Towards Eternity
There isn't a more appropriate day than this one, November 1st, to write this blog post...for it was exactly five years ago on this day that my dad died.
It simply wouldn't be possible in the span of a few paragraphs to do justice to the character that my father was. Member of parliament, native rights advocate, Ontario human rights commissioner. On a first name basis with all of the political powers of the day: Trudeau, Stanfield, Chretien, Turner, Clark. Dad was an intellectual, rascal, drinker, dreamer, womanizer. Reckless, irresponsible and funny. Never dull. He died on All Saint's Day, and the irony of THAT would not have been lost on him.
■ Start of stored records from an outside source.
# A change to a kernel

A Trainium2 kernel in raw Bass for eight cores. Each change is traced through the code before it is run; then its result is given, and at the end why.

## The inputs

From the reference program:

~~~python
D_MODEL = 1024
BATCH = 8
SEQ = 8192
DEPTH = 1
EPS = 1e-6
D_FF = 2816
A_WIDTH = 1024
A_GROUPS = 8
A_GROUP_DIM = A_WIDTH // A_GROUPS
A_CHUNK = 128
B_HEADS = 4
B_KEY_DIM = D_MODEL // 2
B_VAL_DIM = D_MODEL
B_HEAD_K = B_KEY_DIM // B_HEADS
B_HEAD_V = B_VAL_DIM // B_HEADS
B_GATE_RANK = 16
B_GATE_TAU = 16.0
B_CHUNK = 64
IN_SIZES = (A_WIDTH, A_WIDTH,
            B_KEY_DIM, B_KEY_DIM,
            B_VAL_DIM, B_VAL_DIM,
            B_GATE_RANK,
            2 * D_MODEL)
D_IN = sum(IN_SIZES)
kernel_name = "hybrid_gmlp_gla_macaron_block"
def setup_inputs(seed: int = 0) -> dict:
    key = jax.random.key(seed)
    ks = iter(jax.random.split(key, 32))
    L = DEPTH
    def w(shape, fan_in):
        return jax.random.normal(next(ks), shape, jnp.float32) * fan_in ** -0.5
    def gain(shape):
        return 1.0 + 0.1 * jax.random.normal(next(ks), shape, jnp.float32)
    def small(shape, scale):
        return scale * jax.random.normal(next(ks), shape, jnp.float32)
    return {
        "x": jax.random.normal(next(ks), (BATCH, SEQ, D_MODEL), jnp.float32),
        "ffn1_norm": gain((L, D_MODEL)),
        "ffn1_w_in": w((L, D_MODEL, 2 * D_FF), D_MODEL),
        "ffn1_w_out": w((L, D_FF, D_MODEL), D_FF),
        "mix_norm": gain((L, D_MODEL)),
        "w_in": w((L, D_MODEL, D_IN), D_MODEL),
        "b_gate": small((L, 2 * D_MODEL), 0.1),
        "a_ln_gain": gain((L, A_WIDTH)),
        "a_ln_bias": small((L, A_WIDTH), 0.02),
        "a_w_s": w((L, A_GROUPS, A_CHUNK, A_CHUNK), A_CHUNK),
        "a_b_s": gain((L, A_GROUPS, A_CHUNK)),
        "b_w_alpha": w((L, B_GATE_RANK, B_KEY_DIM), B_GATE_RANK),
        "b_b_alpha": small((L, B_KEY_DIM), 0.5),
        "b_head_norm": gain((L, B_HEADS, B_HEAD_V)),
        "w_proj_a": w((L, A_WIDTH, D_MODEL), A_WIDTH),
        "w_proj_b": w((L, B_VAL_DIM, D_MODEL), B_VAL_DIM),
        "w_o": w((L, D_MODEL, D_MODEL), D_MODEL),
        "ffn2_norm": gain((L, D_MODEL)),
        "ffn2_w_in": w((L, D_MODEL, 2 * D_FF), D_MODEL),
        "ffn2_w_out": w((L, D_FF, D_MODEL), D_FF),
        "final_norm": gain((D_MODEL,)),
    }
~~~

My Facebook post on that day featured the one and only painting I had ever done of him, and perhaps for that reason it's become the defining image for me of his passing.
The painting was commissioned by my brother Gene in the spring of 2013 while our dad was still alive. It's based on a photo he took of dad walking by Skaha Lake, BC, with his dog Taliban (dad always named his dogs based on what was in the headlines on the day he got the dog).
Gene actually sent me TWO pictures as reference, because he wanted me to replace the moving-away dog from the first picture with the facing-the-camera dog of the second. And that simple suggestion completely transformed the mood of the painting for the better.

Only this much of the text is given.